> **Requirement**: From the data below, copy out every line in which the word "update" occurs.

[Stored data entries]

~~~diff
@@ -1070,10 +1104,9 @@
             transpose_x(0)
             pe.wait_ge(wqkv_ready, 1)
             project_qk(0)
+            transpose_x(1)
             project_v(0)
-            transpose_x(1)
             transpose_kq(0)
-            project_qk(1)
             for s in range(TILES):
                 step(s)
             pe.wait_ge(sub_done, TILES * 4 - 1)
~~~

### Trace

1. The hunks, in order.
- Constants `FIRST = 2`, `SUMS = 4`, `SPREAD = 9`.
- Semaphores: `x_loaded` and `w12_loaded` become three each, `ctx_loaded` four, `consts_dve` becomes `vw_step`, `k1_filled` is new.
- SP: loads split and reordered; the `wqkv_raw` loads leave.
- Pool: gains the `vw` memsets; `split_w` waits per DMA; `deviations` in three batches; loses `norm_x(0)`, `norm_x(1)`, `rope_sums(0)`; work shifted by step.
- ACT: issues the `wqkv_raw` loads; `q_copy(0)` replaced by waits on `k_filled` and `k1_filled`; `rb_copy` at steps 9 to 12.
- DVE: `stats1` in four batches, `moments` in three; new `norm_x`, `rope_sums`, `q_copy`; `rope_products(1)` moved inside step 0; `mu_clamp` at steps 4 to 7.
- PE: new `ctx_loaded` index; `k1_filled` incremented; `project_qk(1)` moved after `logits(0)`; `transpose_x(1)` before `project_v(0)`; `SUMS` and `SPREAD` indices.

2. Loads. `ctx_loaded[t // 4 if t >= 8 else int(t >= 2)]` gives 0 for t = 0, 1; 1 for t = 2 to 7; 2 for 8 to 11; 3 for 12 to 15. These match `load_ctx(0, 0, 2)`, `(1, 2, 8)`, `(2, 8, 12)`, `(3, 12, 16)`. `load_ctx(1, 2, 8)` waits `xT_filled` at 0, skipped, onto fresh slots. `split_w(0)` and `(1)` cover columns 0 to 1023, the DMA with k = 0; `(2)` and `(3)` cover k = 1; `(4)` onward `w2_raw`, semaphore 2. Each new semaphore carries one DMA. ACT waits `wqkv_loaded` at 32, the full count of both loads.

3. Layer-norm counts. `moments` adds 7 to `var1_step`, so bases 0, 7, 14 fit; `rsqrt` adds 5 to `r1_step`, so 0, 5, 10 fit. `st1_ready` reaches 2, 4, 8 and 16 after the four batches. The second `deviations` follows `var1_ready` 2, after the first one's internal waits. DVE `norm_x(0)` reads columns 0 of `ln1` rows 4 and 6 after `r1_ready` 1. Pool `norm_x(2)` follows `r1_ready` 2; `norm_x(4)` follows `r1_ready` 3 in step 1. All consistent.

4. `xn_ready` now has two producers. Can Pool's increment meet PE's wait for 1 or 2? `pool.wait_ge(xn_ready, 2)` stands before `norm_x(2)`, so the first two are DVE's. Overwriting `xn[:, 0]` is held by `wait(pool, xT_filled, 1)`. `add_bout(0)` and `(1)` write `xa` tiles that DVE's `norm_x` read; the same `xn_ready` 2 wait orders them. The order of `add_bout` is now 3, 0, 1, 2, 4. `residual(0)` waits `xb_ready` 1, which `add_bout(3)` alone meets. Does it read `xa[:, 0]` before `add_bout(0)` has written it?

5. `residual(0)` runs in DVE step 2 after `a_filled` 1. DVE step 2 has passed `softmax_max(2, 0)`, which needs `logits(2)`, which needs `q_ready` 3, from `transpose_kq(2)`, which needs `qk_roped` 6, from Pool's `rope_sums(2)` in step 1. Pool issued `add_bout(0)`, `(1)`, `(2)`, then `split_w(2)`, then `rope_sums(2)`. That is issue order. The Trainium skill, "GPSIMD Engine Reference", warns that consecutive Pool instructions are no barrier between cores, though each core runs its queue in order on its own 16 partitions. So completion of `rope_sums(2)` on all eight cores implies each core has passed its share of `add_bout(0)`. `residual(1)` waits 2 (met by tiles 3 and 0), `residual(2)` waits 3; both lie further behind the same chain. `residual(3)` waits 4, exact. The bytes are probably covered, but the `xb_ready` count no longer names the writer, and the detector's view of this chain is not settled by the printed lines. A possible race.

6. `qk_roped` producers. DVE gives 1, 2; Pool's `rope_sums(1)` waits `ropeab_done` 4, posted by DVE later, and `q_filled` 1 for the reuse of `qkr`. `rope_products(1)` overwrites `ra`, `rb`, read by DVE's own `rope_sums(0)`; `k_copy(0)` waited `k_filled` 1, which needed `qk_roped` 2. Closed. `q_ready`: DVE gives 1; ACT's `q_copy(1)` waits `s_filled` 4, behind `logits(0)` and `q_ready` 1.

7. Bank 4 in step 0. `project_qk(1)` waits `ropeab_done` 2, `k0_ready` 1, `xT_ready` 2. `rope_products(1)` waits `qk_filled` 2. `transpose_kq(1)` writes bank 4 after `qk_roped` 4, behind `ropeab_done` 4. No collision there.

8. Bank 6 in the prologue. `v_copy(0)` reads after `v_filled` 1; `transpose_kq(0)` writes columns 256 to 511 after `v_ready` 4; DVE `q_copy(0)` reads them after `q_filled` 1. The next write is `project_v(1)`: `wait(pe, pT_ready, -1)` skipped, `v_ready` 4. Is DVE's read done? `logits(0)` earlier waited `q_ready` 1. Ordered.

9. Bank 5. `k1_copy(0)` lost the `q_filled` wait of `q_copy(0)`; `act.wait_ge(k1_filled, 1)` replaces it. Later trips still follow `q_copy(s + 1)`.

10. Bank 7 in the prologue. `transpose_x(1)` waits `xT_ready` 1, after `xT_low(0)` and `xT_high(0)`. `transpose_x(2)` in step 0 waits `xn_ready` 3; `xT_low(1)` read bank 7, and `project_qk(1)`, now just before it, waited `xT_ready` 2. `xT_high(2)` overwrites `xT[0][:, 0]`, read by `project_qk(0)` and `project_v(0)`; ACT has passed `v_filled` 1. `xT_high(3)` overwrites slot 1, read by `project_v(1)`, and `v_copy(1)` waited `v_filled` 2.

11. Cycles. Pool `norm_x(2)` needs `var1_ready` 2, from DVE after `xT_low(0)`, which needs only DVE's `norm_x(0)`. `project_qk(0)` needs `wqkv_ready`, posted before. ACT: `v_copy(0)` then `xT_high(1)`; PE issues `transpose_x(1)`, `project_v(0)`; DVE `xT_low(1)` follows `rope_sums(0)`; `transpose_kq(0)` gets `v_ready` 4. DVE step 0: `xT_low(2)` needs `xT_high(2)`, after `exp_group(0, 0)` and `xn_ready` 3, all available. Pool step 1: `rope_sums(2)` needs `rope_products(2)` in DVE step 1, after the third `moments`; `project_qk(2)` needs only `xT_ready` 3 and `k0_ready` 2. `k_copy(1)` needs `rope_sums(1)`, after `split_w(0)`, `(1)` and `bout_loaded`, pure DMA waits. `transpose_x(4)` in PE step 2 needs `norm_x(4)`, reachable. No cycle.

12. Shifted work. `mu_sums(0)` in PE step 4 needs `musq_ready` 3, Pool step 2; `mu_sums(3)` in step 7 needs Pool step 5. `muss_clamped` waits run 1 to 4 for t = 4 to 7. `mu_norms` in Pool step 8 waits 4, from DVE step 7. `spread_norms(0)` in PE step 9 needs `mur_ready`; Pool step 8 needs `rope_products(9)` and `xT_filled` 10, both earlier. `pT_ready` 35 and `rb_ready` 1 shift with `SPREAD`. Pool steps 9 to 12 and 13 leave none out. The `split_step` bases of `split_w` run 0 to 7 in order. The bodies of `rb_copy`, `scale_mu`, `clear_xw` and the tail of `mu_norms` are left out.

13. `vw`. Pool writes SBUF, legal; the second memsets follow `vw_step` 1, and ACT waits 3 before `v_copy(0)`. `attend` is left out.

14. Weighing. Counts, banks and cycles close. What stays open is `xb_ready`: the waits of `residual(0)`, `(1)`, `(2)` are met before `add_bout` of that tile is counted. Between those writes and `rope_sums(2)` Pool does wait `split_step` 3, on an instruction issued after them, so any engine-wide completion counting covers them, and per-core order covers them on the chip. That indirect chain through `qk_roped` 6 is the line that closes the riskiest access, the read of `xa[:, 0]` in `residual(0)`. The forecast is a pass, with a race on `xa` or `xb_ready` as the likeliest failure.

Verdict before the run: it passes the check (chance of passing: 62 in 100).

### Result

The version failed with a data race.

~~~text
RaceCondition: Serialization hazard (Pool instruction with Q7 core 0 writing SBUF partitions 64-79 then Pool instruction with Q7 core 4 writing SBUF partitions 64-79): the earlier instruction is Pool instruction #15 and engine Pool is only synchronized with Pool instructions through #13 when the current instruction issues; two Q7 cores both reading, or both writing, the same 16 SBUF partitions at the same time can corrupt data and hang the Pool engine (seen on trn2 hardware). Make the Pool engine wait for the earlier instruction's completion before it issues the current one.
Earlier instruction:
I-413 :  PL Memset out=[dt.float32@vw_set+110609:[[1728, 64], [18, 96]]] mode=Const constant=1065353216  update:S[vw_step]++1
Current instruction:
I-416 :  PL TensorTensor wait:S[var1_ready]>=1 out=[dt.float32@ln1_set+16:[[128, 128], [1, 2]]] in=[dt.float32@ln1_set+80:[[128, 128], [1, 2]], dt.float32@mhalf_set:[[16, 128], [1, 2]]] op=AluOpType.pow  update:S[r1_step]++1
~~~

> **Final answer**:
I-413 :  PL Memset out=[dt.float32@vw_set+110609:[[1728, 64], [18, 96]]] mode=Const constant=1065353216  update:S[vw_step]++1
I-416 :  PL TensorTensor wait:S[var1_ready]>=1 out=[dt.float32@ln1_set+16:[[128, 128], [1, 2]]] in=[dt.float32@ln1_set+80:[[128, 128], [1, 2]], dt.float32@mhalf_set:[[16, 128], [1, 2]]] op=AluOpType.pow  update:S[r1_step]++1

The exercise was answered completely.